Writing exclusively for the Toronto Star in Canada, Martin Kenney laments Canada’s lack of effective action against money laundering and corruption


Canada is waking up to the fact that the country is being used to launder criminal funds, including assets gleaned from abhorrent crimes such as drug trafficking, human trafficking and terrorist financing.

In the opening chapter of a new book on dirty money, Sanaa Ahmed, an assistant law professor at the University of Calgary, recently likened Canada’s approach to anti-money laundering regulations to creating a pair of “distressed jeans” that have been holed by design.

“They are part of the design of the jeans.
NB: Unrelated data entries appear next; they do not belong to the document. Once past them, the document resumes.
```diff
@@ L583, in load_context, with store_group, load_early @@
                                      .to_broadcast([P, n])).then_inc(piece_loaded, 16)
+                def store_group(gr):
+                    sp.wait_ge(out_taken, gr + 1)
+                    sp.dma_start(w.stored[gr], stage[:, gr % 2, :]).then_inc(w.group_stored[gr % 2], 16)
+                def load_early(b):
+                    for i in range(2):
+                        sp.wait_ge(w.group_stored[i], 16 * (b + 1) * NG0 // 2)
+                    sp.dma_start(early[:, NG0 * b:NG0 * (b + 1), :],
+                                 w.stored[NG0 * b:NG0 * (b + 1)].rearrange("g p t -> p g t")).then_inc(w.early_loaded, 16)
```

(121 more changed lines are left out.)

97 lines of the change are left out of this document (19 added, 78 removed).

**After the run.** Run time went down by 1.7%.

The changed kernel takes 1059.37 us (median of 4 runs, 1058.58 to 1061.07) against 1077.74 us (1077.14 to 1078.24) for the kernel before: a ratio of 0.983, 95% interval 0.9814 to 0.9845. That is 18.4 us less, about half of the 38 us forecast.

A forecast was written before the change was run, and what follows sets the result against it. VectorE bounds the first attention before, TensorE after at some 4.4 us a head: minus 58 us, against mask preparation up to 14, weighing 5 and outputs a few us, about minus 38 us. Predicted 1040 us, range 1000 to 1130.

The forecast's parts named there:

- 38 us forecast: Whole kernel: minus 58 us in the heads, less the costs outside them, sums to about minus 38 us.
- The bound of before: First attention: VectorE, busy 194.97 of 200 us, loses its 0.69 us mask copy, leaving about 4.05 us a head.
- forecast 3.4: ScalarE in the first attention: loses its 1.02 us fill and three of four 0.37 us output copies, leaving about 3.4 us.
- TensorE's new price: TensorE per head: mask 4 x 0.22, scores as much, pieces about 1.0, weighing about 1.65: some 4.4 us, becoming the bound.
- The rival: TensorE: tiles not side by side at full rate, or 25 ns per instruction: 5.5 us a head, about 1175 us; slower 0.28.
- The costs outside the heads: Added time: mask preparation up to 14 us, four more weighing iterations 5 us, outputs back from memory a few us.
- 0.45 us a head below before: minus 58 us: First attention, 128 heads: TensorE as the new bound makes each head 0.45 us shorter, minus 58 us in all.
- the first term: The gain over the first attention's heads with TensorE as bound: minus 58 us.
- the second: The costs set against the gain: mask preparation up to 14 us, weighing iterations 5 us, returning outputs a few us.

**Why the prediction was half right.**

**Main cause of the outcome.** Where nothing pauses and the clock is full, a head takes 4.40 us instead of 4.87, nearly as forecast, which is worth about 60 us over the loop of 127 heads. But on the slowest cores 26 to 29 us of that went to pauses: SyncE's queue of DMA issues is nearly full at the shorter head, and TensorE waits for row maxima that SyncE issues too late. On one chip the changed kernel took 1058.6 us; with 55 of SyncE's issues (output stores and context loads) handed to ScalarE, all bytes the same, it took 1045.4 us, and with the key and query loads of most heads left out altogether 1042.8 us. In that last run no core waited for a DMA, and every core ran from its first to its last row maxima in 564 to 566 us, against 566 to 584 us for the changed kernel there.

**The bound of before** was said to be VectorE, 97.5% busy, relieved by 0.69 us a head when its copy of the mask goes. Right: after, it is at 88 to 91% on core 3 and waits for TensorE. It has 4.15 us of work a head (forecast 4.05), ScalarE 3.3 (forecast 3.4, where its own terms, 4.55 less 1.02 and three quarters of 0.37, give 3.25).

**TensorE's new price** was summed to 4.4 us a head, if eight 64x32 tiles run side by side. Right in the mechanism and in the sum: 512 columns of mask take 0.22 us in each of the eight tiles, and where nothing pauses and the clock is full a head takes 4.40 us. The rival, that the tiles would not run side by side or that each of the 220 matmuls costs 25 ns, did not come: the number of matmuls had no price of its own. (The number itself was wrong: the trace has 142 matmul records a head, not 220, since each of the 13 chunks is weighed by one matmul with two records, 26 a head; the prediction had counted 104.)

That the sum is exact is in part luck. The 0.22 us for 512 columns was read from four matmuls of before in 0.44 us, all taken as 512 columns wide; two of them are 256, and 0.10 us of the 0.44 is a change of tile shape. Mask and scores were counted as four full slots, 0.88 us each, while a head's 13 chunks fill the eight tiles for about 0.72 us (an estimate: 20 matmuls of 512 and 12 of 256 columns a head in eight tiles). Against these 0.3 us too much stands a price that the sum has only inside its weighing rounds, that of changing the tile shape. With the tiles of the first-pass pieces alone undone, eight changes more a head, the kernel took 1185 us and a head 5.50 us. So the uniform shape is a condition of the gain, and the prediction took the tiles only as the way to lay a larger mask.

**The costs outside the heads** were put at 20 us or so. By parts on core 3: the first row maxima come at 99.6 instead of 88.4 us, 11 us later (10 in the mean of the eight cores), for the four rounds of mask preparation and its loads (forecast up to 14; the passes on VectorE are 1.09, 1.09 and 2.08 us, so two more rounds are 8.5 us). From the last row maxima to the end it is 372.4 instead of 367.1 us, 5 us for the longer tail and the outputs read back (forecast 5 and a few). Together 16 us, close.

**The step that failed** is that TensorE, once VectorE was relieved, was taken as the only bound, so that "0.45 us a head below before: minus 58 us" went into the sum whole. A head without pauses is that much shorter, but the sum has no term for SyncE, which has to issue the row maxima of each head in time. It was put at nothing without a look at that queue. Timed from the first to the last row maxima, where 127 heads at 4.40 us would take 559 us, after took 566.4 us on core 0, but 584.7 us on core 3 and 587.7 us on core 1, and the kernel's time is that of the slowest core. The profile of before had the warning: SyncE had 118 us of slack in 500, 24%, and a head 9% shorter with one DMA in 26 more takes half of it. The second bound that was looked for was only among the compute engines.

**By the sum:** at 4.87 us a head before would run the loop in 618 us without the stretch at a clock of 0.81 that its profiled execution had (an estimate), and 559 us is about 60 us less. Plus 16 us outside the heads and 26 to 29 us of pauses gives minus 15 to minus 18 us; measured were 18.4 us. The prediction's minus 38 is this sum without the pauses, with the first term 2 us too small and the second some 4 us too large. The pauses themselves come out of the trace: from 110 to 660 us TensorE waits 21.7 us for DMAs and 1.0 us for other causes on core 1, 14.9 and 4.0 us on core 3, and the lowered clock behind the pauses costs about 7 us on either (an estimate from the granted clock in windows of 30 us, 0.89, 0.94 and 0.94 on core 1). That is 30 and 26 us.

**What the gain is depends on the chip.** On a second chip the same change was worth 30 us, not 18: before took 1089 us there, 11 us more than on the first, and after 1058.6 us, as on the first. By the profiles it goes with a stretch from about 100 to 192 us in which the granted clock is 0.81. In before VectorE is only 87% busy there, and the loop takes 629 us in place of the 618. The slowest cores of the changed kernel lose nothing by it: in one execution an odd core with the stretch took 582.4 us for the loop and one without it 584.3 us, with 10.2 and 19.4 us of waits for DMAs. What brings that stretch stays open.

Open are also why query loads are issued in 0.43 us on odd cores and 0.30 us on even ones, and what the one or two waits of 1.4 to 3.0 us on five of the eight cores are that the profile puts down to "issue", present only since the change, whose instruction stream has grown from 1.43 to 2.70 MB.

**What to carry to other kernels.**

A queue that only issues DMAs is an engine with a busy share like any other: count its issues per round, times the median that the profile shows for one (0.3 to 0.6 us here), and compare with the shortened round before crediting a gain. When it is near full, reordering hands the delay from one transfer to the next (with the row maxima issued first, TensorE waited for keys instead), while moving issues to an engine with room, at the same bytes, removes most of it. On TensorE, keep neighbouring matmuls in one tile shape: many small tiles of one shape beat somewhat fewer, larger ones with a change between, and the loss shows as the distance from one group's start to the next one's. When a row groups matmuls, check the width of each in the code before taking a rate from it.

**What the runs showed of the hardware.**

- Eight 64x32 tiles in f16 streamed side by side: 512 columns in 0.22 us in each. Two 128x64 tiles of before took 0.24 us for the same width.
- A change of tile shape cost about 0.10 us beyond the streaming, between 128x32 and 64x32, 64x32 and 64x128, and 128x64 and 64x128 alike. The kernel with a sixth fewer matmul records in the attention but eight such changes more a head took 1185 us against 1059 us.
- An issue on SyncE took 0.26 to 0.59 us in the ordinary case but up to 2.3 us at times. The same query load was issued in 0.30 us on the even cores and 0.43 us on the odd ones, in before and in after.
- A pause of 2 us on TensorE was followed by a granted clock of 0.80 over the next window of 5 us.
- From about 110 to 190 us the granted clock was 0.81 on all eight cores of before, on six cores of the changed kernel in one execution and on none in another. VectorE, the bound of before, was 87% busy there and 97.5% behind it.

The holes were always supposed to be part of it.” She then states that the Canadian economy is dependent on dirty money, dubbing it “laundering as public policy.”

I have previously written about Canada’s lax approach to “snow-washing” of illicit funds. “Snow-washing” refers to the legions of unscrupulous tax advisers who launder money in Canada, such as through buying real estate, making it clean as the “driven snow in the Great White North,” per one Toronto tax lawyer. Many of these practices were revealed in the 2016 Panama papers, and yet we still turn a blind eye to obvious wrongdoing which has allowed shifty operators to abuse our financial services sector.

The number of such instances means that it is no longer possible for the government to mount a meaningful defence of its position when it comes to money laundering.